One looks out at the broad political landscape—I’m talking globally—and sees a vast wasteland of corrupted power, working in advancement of all kinds of ideologies, but without any sense of principle. There’s no commitment. Even on the so-called populist right, the fascists change tack at the drop of a hat if it conveniences them politically. You’ve gotta wonder, are the fascists even fascists, or just dressed-up nihilists? A wise man once said, “Nihilists! Fuck me. I mean, say what you want about the tenets of National Socialism, Dude, at least it's an ethos.” What we’re living through is a long slide into post-End of History social meaninglessness. A cacophony of individual interests forming no coherent reality, only a general morass—no wonder the Billboard charts have been so depressingly stagnant lately.
The response to this contemporary nihilism needs to be bigger than any one candidate or any one set of policy proposals or even any one specific political ideology (though left is best, obviously). There is no copying the Mamdani campaign. It’s one of one. But then so is every campaign, always forced to meet a unique set of constituents at a specific moment in time under highly contingent circumstances. There is more to understand about Mamdani’s campaign than its surface style. There’s the DSA-backed organizing effort, of course, which shows the value in building affiliated infrastructure for moving an electorate. Deeper still are Mamdani’s operating principles, which are demonstrated by an openness to people and to ideas. I think a lot about the fact that, after his primary win, when asked about all the New York billionaires he believes shouldn’t exist, Mamdani made clear that he wants the city to be a better place for them to live, too. And the thing about it? You could tell he meant what he said wholeheartedly, because of course he does. His whole campaign is based on the idea that New York should be a great place to live for everyone. It’s a principle he has, and he holds to it even where one would assume conflict.

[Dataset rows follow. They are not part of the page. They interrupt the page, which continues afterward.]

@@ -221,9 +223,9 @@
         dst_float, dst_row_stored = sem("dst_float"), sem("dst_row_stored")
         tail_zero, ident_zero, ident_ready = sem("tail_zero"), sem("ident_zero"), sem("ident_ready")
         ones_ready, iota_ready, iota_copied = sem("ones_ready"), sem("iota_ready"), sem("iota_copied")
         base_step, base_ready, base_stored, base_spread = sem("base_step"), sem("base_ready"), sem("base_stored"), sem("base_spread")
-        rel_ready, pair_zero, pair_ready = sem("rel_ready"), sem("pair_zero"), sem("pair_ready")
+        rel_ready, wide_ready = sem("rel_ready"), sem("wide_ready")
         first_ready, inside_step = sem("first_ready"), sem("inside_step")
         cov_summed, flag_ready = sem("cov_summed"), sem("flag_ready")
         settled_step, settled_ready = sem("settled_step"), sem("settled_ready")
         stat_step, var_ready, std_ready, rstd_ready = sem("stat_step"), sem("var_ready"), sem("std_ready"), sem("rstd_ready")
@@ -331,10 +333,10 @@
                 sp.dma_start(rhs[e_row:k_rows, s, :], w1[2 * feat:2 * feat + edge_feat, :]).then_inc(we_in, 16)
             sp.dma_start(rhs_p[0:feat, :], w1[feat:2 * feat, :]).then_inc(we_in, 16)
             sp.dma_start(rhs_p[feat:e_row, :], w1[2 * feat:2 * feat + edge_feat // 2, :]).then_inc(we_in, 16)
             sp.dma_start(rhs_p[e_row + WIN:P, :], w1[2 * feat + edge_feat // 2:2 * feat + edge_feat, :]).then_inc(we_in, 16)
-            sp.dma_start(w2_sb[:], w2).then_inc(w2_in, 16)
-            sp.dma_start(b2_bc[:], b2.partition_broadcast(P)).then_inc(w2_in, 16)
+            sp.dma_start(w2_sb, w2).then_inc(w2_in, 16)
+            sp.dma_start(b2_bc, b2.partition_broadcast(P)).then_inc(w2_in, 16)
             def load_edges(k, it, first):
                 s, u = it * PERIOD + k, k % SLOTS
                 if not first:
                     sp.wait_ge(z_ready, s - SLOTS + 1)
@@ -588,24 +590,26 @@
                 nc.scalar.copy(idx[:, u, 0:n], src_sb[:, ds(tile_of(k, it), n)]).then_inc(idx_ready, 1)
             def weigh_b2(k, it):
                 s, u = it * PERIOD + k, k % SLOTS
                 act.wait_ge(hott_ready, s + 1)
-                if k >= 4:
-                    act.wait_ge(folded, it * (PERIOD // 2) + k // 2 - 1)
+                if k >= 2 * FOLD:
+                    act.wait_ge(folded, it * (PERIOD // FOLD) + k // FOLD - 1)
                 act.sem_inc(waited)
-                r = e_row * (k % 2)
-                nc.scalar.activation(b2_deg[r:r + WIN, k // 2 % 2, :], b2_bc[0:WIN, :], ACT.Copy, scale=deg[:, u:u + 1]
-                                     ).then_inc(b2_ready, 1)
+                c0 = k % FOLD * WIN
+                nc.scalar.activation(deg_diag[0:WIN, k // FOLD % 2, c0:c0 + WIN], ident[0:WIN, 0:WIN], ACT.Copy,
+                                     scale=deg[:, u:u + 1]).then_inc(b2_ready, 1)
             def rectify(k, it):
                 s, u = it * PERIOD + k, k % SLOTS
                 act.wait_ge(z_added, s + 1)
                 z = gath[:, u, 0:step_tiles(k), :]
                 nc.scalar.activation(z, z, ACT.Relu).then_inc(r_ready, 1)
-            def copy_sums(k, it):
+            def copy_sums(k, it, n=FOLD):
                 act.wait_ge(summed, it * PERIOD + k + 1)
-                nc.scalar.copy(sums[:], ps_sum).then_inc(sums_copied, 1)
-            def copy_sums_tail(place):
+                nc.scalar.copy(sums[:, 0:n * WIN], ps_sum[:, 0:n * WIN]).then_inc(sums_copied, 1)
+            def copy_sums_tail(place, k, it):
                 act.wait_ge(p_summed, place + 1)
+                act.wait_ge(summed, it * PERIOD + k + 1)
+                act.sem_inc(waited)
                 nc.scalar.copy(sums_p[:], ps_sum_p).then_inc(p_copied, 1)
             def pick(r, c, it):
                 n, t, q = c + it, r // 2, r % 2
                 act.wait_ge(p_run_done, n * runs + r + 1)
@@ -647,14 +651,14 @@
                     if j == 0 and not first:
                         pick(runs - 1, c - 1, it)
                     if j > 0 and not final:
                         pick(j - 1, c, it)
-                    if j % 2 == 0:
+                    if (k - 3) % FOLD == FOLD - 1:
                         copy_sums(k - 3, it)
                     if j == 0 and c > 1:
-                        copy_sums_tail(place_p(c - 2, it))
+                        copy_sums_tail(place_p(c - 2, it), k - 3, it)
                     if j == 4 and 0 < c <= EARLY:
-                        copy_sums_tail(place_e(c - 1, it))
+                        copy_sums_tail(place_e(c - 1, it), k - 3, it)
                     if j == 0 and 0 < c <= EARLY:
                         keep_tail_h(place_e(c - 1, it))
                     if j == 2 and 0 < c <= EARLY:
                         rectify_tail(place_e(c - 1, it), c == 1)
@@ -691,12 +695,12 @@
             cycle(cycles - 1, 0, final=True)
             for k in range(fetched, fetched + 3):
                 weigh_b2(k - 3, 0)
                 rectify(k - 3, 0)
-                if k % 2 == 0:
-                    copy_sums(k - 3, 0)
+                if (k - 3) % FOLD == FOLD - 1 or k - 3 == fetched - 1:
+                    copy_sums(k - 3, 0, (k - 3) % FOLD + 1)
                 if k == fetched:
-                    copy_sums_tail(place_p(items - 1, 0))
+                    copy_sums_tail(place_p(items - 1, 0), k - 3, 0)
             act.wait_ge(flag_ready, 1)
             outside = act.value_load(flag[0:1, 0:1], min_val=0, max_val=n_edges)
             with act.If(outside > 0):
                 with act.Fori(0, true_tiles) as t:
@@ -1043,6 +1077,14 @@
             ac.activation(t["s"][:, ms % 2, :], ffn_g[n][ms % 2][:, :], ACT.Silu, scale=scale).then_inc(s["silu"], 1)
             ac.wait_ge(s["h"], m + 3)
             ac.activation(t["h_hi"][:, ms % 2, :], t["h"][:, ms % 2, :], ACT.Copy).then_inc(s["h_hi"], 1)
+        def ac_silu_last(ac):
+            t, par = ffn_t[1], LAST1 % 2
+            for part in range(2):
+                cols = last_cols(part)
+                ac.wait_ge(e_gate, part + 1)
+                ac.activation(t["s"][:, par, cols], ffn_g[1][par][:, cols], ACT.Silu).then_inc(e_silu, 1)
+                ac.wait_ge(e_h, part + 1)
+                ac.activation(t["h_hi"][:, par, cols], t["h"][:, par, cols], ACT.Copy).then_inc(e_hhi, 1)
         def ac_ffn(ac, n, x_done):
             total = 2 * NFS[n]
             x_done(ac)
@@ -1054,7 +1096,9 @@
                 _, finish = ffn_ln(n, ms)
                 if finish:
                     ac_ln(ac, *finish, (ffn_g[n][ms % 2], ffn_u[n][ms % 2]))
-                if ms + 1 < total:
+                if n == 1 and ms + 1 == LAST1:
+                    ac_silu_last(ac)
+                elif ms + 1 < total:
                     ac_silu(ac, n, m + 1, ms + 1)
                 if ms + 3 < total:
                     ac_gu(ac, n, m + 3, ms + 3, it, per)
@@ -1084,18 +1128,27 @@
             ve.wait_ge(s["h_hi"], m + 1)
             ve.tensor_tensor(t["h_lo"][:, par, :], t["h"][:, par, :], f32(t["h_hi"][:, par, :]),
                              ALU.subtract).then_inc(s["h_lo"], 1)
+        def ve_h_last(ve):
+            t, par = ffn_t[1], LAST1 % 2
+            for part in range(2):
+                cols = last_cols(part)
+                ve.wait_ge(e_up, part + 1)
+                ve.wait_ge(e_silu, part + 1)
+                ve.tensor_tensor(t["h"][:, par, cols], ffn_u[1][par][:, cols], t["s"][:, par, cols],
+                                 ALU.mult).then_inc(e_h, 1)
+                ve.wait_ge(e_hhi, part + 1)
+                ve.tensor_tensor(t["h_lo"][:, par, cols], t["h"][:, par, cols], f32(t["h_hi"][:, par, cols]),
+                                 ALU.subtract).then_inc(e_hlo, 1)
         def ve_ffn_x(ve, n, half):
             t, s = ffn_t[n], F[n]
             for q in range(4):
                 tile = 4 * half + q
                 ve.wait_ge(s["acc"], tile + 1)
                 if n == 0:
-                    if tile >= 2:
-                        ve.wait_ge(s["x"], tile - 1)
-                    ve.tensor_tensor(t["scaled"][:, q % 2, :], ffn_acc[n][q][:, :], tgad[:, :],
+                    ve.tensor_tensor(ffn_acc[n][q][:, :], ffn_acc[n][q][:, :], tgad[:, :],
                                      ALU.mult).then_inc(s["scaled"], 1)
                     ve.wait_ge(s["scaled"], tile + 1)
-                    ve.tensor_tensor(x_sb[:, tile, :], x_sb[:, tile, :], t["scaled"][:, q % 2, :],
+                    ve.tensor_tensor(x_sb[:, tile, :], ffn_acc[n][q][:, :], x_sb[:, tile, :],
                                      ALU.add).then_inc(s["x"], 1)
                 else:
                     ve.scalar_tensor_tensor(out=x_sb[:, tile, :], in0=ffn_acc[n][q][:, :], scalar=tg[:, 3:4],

Principles are key. Ideology is important, but ideology doesn’t get you to the kind of universalism Mamdani extols. It’s the other way around. Good principles are the grounding for good ideology, and better still, they are so much easier to communicate if one holds to them truly and as consistently as possible. The principle, for example, that everyone is created equal. That’s a good one. Or that everyone should be able to live in dignity with their neighbours. Another solid principle. How you get there is up for debate, but there is political strength to be found in having principles. As Mamdani’s team attested, it literally made their job easier and more fun. And the public could feel it. That’s a good lesson.